• [Records drawn from a dataset]
══════════════════════════════

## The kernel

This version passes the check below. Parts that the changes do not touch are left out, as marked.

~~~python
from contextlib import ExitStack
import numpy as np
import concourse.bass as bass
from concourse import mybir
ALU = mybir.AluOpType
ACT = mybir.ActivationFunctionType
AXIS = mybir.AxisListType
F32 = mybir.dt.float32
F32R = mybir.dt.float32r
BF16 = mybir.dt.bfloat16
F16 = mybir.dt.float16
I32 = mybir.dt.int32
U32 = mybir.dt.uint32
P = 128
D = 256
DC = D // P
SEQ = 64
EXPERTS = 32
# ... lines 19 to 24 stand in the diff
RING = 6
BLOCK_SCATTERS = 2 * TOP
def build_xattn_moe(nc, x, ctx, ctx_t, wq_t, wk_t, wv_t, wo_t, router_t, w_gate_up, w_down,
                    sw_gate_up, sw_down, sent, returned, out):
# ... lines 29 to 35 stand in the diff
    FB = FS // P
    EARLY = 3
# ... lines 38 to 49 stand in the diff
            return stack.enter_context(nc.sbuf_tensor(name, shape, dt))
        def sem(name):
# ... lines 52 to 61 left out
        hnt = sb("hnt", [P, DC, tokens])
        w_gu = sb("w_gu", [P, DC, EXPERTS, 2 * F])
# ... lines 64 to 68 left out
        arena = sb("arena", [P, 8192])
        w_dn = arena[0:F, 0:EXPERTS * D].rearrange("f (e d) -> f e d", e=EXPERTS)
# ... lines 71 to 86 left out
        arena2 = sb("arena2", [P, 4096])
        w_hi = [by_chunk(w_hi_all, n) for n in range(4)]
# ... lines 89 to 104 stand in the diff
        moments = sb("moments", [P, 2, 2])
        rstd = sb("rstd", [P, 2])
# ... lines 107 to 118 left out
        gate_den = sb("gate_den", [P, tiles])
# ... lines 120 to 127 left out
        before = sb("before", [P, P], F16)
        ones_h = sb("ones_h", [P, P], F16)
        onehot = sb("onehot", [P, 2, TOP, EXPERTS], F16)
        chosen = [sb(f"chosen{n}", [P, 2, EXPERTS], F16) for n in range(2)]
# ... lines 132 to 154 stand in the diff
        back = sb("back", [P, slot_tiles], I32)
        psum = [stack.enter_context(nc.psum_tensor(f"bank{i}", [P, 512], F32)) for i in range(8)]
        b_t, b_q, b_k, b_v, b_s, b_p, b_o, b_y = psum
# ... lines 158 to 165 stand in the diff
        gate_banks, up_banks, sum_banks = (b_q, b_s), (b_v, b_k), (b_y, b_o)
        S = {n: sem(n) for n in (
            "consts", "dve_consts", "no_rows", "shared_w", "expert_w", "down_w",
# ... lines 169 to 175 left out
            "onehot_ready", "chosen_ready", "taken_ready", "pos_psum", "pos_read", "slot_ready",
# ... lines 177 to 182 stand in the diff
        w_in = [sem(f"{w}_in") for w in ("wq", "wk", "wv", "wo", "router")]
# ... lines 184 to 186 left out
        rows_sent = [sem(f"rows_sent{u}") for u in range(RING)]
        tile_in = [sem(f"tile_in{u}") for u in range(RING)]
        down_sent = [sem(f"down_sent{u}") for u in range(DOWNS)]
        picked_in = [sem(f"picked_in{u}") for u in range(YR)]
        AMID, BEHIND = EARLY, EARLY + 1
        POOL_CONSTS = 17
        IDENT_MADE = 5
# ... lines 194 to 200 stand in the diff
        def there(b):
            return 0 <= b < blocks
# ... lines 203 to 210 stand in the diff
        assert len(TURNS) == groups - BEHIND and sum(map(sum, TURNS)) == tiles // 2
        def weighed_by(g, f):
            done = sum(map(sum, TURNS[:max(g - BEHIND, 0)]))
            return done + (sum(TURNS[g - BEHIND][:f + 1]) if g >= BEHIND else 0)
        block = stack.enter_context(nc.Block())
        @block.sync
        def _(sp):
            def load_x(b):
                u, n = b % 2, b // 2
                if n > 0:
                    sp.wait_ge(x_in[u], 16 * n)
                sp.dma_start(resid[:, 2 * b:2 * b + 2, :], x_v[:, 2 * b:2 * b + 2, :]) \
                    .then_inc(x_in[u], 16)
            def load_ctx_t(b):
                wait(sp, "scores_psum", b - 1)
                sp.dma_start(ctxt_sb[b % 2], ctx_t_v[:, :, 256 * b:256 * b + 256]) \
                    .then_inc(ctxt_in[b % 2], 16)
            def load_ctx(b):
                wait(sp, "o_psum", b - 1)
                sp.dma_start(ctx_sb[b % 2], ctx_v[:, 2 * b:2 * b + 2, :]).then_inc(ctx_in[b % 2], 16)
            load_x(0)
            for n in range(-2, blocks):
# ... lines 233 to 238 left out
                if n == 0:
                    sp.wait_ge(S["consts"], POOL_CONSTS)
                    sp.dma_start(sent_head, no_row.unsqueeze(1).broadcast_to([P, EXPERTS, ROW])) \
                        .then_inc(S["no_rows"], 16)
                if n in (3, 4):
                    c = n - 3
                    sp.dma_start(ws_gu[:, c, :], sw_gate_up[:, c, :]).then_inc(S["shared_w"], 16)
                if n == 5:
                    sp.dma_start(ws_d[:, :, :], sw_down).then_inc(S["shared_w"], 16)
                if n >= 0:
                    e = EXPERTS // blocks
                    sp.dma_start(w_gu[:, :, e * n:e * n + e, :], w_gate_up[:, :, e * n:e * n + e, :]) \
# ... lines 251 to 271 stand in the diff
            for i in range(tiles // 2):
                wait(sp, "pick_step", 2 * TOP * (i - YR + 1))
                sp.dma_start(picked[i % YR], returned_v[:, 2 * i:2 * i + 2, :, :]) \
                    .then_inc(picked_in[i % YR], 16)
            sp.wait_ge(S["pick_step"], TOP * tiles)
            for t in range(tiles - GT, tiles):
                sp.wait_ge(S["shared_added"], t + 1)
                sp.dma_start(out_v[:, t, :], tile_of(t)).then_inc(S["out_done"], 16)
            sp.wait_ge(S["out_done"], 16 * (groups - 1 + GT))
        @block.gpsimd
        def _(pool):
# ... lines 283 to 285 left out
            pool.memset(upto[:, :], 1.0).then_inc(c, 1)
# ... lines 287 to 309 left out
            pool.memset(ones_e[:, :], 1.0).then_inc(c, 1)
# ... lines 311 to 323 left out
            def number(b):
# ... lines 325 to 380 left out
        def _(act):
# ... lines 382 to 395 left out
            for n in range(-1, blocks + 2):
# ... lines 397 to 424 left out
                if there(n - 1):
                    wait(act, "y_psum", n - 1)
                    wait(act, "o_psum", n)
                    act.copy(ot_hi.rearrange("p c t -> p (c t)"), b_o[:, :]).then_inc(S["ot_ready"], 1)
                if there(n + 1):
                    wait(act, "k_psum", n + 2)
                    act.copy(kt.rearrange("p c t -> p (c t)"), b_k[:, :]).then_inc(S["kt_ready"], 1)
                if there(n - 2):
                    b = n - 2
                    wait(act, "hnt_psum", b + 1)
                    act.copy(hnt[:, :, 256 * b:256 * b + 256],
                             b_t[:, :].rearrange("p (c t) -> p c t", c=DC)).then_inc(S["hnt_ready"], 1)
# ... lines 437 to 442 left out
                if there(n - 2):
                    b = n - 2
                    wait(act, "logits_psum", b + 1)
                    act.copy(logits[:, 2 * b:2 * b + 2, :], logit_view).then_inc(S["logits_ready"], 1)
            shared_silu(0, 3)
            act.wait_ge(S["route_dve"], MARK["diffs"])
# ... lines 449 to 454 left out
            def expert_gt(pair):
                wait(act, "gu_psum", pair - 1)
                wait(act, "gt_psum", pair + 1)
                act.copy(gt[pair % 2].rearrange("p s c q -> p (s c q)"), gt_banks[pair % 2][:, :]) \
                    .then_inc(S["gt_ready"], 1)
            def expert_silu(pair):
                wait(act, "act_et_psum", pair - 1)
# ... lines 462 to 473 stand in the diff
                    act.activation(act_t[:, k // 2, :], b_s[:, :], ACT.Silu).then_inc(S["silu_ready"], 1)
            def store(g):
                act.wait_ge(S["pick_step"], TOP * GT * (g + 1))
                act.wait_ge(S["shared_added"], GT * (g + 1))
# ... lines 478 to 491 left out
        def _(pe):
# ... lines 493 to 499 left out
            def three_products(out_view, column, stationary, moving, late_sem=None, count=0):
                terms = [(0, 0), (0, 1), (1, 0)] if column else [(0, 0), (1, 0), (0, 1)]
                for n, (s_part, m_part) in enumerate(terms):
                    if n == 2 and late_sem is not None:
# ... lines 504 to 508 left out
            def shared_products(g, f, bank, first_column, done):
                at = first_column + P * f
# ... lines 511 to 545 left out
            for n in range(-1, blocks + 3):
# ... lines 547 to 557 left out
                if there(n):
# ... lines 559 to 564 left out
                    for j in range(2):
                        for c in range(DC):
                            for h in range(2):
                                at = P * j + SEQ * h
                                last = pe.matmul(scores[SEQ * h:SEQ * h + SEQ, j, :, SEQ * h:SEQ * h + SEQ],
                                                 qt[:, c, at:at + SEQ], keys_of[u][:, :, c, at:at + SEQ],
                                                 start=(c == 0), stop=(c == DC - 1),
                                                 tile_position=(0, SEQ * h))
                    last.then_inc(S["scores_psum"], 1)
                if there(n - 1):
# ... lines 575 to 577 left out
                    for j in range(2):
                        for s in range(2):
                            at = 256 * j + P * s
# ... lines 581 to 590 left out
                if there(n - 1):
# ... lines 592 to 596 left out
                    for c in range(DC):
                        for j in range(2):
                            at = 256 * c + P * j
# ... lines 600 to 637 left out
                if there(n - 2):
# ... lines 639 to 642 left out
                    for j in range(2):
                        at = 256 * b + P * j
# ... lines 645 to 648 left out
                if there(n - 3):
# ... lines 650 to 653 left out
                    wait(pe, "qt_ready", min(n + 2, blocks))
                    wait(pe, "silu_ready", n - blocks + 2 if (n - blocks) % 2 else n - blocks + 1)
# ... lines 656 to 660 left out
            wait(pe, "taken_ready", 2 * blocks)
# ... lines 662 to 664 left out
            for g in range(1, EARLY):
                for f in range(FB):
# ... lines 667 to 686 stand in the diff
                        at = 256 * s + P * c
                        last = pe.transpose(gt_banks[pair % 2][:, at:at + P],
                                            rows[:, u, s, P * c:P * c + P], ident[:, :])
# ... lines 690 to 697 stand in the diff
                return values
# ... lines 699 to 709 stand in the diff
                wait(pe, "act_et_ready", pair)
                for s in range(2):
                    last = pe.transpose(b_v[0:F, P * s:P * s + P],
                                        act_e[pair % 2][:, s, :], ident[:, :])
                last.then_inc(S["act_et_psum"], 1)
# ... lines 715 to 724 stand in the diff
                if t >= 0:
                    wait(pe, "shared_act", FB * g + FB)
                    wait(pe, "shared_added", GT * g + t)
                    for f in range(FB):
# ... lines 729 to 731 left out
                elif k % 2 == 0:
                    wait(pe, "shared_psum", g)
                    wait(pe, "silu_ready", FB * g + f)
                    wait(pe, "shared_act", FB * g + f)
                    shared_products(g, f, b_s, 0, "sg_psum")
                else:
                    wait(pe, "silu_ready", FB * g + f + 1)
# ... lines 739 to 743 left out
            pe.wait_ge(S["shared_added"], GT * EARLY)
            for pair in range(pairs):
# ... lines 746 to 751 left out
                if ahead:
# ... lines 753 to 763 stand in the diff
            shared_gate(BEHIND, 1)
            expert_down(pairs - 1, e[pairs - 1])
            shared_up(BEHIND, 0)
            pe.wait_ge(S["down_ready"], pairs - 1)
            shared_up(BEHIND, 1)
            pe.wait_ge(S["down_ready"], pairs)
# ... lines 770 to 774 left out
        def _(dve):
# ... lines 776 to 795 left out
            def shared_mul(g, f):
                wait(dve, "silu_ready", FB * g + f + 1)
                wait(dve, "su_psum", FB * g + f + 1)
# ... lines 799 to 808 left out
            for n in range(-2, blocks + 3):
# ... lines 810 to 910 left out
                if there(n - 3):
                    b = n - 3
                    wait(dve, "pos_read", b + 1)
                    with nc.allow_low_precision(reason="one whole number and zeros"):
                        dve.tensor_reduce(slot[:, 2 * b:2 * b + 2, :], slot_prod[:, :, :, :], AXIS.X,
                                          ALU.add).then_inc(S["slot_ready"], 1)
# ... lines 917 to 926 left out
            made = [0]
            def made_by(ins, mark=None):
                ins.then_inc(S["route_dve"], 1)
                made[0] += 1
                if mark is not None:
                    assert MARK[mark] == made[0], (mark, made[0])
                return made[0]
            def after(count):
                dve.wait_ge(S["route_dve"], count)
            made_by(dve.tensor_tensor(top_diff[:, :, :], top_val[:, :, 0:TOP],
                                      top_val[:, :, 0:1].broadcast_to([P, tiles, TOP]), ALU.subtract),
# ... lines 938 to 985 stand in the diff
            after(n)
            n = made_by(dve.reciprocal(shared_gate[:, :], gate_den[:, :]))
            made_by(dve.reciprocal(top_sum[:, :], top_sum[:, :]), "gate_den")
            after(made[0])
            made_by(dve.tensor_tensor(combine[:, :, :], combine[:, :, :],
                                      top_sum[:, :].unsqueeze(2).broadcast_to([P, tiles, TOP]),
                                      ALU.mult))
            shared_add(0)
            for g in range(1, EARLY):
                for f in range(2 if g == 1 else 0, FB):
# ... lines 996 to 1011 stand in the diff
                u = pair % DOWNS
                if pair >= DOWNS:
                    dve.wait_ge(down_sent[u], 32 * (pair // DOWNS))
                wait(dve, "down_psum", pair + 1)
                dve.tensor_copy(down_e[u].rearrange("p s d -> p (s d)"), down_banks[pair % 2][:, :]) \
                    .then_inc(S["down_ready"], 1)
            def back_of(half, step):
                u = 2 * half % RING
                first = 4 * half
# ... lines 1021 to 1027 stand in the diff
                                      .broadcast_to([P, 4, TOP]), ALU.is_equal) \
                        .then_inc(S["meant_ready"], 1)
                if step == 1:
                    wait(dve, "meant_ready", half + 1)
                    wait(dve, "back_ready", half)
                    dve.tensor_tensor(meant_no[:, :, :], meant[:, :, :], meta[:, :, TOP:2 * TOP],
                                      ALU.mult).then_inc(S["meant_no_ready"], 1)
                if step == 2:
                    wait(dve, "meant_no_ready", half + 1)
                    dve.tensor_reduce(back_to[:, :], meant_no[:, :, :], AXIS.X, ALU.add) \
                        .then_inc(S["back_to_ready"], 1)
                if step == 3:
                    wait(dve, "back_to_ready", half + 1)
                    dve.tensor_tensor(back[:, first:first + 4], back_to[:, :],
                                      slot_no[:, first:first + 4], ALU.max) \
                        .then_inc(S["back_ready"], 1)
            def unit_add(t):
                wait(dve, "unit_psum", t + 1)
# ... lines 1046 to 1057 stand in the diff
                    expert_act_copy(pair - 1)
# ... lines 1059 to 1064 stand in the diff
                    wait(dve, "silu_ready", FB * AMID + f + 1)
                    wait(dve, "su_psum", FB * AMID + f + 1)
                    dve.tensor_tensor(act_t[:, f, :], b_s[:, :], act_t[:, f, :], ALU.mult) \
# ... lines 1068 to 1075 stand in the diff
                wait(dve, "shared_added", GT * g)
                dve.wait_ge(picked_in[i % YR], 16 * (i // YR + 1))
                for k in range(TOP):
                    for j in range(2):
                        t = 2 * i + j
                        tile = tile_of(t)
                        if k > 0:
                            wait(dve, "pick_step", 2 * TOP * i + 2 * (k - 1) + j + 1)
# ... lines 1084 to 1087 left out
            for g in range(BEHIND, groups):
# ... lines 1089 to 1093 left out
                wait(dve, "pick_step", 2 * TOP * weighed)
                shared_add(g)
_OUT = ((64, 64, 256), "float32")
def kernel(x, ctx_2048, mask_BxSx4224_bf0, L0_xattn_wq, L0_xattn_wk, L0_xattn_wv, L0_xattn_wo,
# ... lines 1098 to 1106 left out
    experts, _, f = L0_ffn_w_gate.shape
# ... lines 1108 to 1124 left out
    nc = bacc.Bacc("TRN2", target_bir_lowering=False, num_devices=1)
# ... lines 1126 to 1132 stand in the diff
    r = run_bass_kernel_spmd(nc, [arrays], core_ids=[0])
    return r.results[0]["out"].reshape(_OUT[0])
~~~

══════════════════════════════

• [Description of the task] Start at the first line of the entries above. Set down each line exactly through the one with "EXPERTS = 32", and stop there.

• [Result of the exercise]
## The kernel

This version passes the check below. Parts that the changes do not touch are left out, as marked.

~~~python
from contextlib import ExitStack
import numpy as np
import concourse.bass as bass
from concourse import mybir
ALU = mybir.AluOpType
ACT = mybir.ActivationFunctionType
AXIS = mybir.AxisListType
F32 = mybir.dt.float32
F32R = mybir.dt.float32r
BF16 = mybir.dt.bfloat16
F16 = mybir.dt.float16
I32 = mybir.dt.int32
U32 = mybir.dt.uint32
P = 128
D = 256
DC = D // P
SEQ = 64
EXPERTS = 32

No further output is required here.